DeepSeek-V2 dimensions. The model uses \(H = n_h = 128\) query heads, \(d_k = d_v = d_h = 128\), so standard MHA would cache \(2 \times 128 \times 128 = 32{,}768\) scalars per token per layer. MLA sets \(d_c = 512\) (approximately \(4 d_h\)), caching only 512 scalars — a compression ratio of \(d_c / (2 H d_k) = 512 / 32{,}768 \approx 1/64\). In practice the effective cache includes additional RoPE components (Section 5.5), bringing the ratio to approximately \(1/57\).

Memory reduction factor:

\[\frac{\text{MLA cache size}}{\text{MHA cache size}} = \frac{d_c}{2 H d_k}\]

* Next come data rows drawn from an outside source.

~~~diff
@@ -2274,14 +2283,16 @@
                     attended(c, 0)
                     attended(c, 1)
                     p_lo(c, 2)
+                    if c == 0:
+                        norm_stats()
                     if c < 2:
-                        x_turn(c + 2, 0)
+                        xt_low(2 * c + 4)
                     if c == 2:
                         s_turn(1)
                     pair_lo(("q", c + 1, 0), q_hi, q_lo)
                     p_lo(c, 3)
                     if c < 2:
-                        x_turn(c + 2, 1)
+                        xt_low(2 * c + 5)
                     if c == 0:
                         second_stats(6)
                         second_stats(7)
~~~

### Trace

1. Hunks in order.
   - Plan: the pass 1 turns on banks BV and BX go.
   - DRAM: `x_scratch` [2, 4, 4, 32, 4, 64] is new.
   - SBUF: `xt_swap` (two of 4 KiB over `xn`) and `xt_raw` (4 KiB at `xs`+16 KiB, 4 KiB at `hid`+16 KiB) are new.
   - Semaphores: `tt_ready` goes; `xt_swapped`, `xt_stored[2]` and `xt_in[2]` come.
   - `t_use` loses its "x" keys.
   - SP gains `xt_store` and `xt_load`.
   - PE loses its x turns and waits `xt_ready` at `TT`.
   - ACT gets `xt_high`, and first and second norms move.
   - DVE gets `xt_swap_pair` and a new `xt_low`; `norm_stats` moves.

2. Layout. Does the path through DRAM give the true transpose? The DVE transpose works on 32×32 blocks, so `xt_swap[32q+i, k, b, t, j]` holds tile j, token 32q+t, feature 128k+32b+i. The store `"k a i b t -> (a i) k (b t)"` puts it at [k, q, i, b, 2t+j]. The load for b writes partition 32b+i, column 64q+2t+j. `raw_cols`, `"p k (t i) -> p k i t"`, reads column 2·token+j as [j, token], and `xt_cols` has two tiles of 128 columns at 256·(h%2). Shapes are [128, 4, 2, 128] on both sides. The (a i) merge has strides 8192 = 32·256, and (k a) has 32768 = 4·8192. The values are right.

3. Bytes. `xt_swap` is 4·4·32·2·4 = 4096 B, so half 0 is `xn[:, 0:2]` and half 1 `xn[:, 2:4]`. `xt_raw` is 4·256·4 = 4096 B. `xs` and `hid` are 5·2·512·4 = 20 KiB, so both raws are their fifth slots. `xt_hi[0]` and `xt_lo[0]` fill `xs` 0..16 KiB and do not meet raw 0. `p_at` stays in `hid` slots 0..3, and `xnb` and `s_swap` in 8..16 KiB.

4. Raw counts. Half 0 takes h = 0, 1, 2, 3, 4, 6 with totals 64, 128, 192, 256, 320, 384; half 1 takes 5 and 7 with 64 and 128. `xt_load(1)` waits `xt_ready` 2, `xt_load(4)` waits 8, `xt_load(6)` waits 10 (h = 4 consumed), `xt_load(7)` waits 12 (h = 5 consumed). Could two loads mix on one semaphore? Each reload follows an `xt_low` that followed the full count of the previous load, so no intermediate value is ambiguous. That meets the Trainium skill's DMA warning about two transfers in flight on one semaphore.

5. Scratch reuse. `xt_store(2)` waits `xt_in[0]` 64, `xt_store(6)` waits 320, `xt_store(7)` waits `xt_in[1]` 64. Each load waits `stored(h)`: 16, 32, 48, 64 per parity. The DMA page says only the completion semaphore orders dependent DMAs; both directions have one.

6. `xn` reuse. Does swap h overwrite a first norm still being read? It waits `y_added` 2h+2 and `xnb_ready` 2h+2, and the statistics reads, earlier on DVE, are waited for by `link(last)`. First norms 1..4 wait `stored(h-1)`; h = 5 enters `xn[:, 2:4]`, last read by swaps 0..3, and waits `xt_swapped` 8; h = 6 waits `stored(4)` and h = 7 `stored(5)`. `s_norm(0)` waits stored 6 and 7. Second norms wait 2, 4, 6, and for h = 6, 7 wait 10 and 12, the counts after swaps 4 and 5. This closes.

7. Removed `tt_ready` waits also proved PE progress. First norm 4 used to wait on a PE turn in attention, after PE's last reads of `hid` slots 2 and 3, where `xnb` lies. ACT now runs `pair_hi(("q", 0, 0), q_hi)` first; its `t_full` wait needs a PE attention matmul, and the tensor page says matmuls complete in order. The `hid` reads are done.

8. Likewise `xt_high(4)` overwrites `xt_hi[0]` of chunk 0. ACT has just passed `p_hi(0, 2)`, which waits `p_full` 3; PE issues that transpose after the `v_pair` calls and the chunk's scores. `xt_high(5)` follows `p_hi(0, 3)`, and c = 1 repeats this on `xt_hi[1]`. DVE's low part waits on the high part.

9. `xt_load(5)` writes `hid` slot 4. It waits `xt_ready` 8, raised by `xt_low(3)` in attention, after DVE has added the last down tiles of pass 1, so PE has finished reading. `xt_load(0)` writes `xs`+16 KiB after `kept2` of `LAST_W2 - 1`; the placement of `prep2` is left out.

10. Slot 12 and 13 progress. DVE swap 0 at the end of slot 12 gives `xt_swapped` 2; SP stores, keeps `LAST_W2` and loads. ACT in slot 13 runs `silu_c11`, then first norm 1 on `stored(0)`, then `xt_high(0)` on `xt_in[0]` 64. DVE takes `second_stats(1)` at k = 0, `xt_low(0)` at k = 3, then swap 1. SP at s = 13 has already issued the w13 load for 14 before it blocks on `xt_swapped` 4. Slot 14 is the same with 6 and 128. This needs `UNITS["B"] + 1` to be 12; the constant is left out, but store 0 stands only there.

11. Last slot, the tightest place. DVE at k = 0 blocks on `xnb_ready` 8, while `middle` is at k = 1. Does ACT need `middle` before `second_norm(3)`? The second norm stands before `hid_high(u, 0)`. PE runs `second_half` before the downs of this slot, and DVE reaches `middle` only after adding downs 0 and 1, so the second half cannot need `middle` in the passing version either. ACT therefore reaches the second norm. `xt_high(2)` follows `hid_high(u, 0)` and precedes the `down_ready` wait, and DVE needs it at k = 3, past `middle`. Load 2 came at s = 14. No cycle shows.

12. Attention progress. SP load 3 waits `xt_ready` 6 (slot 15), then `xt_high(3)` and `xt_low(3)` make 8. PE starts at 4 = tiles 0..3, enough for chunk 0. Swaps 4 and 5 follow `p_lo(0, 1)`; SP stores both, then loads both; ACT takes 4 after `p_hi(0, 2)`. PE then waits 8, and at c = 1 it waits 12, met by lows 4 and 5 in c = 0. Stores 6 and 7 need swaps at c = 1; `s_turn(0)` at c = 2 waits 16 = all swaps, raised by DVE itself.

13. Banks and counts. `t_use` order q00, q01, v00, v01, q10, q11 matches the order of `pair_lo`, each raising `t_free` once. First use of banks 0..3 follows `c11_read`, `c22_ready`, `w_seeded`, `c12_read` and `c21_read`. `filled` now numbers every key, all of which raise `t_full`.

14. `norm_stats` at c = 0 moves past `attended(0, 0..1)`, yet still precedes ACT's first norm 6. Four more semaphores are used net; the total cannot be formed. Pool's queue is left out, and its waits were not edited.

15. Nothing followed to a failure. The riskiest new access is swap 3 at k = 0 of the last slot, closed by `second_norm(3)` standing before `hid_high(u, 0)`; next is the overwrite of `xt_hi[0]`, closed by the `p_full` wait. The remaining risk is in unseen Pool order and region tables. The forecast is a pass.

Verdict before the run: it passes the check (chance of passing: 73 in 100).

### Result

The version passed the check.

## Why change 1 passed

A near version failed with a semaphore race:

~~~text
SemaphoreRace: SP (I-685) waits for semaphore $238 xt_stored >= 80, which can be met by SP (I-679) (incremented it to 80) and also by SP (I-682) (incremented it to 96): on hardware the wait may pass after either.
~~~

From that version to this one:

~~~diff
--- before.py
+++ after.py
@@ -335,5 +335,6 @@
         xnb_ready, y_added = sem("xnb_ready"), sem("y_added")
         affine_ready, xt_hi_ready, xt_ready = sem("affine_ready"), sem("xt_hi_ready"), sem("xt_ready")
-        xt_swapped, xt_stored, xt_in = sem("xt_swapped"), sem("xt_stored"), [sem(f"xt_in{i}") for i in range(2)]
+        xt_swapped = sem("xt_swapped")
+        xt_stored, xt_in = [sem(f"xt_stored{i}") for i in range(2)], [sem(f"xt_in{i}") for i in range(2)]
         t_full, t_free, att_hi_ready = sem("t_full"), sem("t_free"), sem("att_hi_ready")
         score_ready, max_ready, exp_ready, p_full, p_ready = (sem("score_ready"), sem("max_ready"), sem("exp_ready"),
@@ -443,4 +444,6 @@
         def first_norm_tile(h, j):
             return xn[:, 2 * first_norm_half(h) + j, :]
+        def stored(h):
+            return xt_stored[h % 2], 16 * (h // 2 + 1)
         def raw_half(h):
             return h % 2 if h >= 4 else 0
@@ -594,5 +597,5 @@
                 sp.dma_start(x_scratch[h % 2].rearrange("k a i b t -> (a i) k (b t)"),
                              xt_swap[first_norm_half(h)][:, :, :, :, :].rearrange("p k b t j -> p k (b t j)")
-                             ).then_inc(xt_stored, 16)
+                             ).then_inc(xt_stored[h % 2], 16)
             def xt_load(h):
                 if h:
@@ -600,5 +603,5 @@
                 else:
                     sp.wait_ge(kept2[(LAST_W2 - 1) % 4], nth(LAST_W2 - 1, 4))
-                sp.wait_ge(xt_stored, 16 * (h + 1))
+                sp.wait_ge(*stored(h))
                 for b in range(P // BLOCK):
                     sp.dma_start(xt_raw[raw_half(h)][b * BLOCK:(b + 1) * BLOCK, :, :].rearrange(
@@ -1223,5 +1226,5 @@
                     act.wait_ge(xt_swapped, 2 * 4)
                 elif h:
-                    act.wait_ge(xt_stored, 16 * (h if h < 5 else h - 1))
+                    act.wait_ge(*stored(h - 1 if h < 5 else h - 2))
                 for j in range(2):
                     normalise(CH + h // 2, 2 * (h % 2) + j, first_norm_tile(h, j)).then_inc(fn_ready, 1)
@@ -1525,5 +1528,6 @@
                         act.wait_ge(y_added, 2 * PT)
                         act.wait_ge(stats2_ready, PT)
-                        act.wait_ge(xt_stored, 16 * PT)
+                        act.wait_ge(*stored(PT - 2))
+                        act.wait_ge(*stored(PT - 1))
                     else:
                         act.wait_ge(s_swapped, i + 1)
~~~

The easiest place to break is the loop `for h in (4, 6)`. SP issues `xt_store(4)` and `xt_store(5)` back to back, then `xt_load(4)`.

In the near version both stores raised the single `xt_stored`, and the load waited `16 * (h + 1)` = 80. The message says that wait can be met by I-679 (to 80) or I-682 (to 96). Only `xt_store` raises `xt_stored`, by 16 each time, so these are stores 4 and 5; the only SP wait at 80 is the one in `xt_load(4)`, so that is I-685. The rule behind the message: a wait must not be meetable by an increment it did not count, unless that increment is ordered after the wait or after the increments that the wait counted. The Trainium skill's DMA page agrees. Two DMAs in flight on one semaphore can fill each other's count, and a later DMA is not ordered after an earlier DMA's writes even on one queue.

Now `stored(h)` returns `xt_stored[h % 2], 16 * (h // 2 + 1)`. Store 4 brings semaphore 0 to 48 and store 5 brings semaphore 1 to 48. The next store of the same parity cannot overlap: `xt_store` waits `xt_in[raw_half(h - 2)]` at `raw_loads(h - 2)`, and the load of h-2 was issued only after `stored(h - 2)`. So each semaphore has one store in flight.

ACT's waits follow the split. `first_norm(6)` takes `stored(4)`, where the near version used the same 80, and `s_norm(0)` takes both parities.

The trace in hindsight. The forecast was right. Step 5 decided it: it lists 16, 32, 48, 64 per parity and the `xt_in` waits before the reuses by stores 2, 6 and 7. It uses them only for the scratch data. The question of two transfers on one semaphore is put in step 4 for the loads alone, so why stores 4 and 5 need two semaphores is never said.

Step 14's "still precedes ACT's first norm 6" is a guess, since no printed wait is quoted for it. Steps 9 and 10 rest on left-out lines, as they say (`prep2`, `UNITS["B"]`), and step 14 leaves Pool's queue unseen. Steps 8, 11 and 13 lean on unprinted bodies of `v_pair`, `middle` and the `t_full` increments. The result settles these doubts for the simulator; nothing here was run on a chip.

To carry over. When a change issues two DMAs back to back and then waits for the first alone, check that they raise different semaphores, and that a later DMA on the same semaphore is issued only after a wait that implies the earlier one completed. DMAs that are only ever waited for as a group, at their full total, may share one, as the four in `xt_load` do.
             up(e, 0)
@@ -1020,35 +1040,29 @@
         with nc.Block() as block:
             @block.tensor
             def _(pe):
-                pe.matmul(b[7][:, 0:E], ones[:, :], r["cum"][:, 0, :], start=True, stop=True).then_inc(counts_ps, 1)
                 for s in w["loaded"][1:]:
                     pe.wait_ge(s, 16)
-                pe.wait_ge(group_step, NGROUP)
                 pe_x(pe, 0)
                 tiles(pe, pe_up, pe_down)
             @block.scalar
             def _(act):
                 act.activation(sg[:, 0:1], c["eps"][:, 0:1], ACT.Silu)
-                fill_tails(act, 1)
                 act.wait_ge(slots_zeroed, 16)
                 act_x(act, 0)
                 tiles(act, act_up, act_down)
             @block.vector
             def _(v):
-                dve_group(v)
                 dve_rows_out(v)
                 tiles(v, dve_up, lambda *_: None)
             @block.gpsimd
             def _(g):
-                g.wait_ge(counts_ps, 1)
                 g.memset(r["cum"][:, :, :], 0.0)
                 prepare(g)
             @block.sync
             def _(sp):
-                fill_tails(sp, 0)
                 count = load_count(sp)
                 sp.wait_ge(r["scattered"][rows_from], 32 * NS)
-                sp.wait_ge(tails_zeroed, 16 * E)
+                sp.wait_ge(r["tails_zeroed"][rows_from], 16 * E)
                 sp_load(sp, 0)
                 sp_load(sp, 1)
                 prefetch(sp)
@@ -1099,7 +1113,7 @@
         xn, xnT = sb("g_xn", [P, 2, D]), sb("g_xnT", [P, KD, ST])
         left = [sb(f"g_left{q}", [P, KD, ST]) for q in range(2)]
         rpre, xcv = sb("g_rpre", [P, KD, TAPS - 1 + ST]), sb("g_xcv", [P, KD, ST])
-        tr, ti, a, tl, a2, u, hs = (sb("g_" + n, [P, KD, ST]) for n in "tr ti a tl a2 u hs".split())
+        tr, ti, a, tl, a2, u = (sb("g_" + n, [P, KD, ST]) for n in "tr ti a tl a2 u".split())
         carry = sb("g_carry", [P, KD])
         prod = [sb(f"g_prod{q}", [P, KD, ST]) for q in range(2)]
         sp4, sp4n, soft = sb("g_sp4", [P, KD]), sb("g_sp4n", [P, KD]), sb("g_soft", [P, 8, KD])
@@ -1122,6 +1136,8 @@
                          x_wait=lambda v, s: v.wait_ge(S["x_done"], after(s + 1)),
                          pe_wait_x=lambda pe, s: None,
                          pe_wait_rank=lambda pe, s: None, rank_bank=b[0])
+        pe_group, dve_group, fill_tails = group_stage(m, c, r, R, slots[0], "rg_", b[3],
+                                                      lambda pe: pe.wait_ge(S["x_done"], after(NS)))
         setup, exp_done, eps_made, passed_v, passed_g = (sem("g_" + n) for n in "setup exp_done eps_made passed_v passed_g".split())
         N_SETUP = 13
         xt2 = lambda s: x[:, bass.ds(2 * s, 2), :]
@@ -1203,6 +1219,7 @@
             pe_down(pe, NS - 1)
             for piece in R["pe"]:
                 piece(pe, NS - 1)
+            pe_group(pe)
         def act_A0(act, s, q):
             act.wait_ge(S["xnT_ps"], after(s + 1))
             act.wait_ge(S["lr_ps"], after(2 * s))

For the DeepSeek-V2 numbers: \(512 / (2 \times 128 \times 128) = 512 / 32{,}768 \approx 1.6\%\) of MHA.

Figure 3 (DeepSeek-AI, 2024): Simplified illustration of Multi-Head Attention (MHA), Grouped-Query Attention (GQA), Multi-Query Attention (MQA), and Multi-Head Latent Attention (MLA). MLA replaces the per-head K and V tensors with a single low-dimensional latent vector \(\mathbf{c}_t^{KV}\) of size \(d_c\), which is projected back to full K and V representations via learned up-projections. Only this latent is stored in the KV cache, achieving a ~57× reduction over MHA.

5.2 Query Compression

MLA also compresses queries, not to reduce the KV cache (queries are not cached) but to reduce activation memory during training:

\[\mathbf{c}_t^Q = \mathbf{W}_Q^{\text{down}} \mathbf{h}_t \in \mathbb{R}^{d_c'}, \qquad \mathbf{q}_t^h = \mathbf{W}_Q^{\text{up},h} \mathbf{c}_t^Q \in \mathbb{R}^{d_k}\]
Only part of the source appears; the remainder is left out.